§ **Aim of the exercise**: Please say how many lines in the records below contain the word "slices", giving only the number.

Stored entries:
..........

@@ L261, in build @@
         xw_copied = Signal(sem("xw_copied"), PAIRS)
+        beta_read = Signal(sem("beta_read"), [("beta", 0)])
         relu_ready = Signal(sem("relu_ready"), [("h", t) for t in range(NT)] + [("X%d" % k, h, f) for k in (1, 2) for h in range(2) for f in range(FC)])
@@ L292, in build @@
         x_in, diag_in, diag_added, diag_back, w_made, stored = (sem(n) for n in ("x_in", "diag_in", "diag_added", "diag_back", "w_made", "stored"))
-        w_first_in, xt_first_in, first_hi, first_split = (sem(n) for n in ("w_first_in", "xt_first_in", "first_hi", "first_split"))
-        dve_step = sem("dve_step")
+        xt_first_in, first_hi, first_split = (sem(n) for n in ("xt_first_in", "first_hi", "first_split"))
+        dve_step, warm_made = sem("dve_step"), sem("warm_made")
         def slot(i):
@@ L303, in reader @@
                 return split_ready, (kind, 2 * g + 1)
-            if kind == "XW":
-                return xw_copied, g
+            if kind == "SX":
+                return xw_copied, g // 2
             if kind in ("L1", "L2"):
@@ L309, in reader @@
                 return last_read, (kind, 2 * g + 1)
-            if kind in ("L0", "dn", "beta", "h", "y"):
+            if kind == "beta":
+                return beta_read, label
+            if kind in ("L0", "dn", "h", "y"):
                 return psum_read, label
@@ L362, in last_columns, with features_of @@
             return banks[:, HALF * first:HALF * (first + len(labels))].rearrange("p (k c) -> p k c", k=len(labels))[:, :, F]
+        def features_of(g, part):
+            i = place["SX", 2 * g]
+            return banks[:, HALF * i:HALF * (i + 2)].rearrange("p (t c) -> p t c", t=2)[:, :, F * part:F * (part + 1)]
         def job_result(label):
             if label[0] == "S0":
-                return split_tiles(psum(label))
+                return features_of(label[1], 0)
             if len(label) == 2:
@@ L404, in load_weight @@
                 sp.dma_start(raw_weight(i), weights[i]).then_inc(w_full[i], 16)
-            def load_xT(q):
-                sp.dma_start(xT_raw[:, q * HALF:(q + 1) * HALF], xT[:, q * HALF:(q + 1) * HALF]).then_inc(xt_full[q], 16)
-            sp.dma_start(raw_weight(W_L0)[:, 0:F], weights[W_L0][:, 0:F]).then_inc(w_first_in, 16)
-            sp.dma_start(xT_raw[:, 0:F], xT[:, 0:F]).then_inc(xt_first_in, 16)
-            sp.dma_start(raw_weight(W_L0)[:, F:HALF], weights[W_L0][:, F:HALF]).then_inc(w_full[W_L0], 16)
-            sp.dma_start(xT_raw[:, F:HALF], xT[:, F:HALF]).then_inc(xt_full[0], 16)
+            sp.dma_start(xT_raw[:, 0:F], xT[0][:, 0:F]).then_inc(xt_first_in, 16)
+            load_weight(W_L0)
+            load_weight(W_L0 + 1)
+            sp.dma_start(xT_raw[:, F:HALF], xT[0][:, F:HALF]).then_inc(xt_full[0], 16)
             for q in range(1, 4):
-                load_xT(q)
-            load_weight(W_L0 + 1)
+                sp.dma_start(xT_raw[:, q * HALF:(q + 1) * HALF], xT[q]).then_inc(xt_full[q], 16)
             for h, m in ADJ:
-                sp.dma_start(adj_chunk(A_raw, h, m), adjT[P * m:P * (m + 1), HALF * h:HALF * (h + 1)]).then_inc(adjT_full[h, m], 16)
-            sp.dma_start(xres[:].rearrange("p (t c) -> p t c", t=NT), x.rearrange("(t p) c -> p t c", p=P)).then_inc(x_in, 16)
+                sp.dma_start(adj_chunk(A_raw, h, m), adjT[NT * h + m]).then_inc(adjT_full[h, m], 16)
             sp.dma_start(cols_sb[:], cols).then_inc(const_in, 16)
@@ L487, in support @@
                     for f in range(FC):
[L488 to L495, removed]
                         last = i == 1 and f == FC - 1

..........

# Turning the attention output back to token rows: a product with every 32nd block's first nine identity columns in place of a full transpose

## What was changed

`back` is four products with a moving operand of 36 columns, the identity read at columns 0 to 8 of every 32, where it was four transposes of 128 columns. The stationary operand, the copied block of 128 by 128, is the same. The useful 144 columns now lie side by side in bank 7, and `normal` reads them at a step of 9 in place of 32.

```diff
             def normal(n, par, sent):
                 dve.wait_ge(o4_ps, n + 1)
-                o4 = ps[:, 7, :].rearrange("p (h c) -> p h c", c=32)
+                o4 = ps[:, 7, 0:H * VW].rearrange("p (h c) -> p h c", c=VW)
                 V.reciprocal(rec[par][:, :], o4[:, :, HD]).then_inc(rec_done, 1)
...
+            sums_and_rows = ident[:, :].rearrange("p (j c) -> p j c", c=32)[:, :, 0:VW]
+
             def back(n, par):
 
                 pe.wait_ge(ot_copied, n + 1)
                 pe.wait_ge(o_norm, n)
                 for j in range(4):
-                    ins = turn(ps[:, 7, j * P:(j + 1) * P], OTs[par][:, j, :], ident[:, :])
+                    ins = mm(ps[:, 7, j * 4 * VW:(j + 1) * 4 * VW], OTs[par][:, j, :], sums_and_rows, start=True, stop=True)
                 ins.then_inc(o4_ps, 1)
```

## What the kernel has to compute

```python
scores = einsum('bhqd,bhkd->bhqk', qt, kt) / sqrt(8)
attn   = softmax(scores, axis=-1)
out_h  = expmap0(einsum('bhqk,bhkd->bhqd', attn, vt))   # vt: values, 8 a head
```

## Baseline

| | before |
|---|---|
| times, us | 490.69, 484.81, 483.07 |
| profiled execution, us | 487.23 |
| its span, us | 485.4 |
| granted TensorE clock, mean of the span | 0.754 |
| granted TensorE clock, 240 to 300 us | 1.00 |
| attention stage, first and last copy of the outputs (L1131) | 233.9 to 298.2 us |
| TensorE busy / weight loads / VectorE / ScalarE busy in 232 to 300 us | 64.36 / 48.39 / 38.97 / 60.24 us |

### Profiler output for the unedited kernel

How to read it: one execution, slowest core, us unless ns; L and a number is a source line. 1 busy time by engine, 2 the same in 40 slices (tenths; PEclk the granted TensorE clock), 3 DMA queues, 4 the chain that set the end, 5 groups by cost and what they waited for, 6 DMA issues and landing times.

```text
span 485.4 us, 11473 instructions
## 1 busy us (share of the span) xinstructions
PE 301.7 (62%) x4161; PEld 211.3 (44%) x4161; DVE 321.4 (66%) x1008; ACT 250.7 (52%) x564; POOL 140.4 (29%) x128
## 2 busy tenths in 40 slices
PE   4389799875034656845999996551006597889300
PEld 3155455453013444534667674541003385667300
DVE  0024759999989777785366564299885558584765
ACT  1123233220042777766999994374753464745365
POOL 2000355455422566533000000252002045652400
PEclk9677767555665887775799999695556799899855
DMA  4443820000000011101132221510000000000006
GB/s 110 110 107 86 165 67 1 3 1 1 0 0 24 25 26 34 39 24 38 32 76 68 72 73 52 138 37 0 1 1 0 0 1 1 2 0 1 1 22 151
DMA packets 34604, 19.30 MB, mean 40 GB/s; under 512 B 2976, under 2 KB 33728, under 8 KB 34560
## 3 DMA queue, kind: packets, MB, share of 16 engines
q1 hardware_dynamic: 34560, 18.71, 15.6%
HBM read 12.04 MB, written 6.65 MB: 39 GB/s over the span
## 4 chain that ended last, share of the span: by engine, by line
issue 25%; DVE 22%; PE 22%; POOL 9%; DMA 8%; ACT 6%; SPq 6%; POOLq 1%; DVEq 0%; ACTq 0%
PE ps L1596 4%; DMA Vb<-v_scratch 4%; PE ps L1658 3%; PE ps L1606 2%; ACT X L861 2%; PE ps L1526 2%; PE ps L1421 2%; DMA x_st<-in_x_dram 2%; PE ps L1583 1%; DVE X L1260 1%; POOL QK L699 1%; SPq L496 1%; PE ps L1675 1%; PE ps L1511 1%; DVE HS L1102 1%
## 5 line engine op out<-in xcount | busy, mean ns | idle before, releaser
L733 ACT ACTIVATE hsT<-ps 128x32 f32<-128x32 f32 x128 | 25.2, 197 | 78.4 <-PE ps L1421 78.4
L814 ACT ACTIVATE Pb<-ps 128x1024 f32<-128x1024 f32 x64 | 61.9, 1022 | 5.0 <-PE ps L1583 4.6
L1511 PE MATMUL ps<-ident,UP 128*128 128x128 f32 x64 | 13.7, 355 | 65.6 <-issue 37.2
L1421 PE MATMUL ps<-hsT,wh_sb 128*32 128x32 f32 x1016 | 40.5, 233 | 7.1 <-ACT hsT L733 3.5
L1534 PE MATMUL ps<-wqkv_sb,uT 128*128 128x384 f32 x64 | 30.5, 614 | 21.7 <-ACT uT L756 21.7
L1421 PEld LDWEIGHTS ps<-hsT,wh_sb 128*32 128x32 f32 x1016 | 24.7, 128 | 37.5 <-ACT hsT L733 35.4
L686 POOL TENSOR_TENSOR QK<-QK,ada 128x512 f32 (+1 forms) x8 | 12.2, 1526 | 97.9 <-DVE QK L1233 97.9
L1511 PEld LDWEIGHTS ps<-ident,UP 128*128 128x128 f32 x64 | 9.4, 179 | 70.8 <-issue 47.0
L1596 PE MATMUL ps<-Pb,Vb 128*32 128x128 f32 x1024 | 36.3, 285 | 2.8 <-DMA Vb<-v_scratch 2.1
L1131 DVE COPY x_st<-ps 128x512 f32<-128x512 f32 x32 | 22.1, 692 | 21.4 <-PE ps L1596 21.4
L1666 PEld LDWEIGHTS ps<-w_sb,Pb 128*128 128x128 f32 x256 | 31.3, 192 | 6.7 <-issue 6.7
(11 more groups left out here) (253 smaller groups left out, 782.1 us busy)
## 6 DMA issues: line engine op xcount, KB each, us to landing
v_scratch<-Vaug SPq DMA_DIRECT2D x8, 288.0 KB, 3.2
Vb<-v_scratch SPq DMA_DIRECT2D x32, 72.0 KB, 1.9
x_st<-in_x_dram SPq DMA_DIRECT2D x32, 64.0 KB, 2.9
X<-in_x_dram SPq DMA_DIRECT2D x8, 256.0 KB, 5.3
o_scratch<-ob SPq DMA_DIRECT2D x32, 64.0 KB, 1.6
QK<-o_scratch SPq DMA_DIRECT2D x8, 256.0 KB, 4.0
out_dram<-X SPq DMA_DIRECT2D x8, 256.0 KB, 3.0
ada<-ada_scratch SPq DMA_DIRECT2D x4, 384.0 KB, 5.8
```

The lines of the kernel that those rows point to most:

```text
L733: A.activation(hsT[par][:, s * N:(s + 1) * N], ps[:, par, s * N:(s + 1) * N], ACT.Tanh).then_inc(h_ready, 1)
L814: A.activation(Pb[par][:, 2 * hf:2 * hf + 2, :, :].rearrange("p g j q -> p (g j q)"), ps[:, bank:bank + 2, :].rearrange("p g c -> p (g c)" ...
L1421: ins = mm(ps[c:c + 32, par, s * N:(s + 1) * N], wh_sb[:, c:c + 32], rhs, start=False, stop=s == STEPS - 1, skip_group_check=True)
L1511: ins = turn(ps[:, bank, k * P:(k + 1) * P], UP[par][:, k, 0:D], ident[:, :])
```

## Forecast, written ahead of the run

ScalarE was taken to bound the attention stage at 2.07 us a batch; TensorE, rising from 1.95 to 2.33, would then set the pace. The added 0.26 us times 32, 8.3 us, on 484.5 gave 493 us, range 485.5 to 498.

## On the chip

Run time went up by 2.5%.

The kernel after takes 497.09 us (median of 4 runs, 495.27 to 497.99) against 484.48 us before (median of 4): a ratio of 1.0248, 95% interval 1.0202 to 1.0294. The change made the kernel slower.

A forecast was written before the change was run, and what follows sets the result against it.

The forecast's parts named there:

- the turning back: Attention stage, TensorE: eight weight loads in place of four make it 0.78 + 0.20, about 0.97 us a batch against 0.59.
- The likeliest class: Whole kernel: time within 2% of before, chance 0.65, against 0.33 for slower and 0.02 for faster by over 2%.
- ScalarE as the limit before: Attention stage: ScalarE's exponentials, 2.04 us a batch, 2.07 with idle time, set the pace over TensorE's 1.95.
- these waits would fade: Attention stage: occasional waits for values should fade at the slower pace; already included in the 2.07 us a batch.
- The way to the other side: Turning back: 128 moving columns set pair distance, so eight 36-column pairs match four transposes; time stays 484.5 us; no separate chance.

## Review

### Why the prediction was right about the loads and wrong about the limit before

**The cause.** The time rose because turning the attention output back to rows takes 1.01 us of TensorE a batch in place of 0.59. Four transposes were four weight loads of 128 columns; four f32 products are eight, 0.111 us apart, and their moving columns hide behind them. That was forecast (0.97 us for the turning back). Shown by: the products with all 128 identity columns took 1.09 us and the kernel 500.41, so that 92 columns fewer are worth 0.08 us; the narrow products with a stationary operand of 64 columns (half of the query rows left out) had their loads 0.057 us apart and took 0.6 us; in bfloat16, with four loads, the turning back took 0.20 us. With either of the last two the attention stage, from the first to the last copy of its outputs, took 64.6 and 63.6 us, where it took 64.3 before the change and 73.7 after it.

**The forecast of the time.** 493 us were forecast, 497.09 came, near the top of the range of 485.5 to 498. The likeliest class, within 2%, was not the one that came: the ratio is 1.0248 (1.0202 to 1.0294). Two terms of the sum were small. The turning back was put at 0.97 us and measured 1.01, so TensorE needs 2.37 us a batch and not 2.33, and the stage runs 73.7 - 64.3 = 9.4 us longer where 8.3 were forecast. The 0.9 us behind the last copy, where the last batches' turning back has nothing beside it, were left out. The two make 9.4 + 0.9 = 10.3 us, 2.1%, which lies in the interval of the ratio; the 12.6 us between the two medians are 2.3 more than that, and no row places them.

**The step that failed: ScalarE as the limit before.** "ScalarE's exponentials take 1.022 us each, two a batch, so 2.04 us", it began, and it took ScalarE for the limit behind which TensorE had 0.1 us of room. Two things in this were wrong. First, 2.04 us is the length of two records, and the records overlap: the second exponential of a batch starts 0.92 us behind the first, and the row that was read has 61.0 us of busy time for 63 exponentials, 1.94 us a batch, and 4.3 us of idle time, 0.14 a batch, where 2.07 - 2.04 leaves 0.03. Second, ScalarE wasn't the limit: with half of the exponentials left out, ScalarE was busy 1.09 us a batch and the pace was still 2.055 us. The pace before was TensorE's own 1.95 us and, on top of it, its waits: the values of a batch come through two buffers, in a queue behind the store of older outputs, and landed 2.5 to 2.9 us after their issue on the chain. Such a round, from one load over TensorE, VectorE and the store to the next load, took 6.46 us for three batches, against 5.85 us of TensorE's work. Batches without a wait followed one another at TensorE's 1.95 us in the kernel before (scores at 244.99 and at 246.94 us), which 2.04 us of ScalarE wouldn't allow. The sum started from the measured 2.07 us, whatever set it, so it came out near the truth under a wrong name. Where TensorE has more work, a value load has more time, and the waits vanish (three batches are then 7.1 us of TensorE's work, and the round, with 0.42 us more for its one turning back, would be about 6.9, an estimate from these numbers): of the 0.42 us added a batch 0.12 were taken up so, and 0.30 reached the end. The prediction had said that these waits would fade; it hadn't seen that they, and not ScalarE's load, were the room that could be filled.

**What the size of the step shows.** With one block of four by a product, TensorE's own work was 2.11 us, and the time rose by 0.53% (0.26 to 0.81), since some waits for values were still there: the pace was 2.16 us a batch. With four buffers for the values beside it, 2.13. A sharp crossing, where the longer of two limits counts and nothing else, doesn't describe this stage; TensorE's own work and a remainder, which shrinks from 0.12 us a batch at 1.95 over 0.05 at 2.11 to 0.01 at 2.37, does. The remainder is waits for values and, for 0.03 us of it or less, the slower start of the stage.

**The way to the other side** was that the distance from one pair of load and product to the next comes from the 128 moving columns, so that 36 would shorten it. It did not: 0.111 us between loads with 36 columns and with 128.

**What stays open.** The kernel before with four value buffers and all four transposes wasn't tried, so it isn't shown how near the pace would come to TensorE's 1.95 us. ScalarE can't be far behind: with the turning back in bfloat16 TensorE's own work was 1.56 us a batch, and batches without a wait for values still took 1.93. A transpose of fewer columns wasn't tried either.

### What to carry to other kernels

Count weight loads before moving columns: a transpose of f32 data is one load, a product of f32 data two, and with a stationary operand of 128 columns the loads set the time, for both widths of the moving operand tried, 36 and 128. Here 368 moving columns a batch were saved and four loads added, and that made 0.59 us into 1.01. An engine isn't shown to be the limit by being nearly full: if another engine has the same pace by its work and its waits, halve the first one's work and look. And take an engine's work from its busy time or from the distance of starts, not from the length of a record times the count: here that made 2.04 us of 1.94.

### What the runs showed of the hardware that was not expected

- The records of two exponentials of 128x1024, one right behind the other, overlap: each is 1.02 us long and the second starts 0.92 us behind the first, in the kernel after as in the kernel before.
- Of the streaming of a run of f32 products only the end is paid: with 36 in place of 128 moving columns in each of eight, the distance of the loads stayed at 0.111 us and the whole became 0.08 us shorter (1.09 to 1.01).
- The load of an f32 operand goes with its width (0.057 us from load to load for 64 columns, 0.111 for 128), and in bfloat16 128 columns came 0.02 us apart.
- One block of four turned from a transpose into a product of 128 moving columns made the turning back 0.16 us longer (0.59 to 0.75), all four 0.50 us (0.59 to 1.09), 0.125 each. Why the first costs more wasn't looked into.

..........

§ **Task result**: 2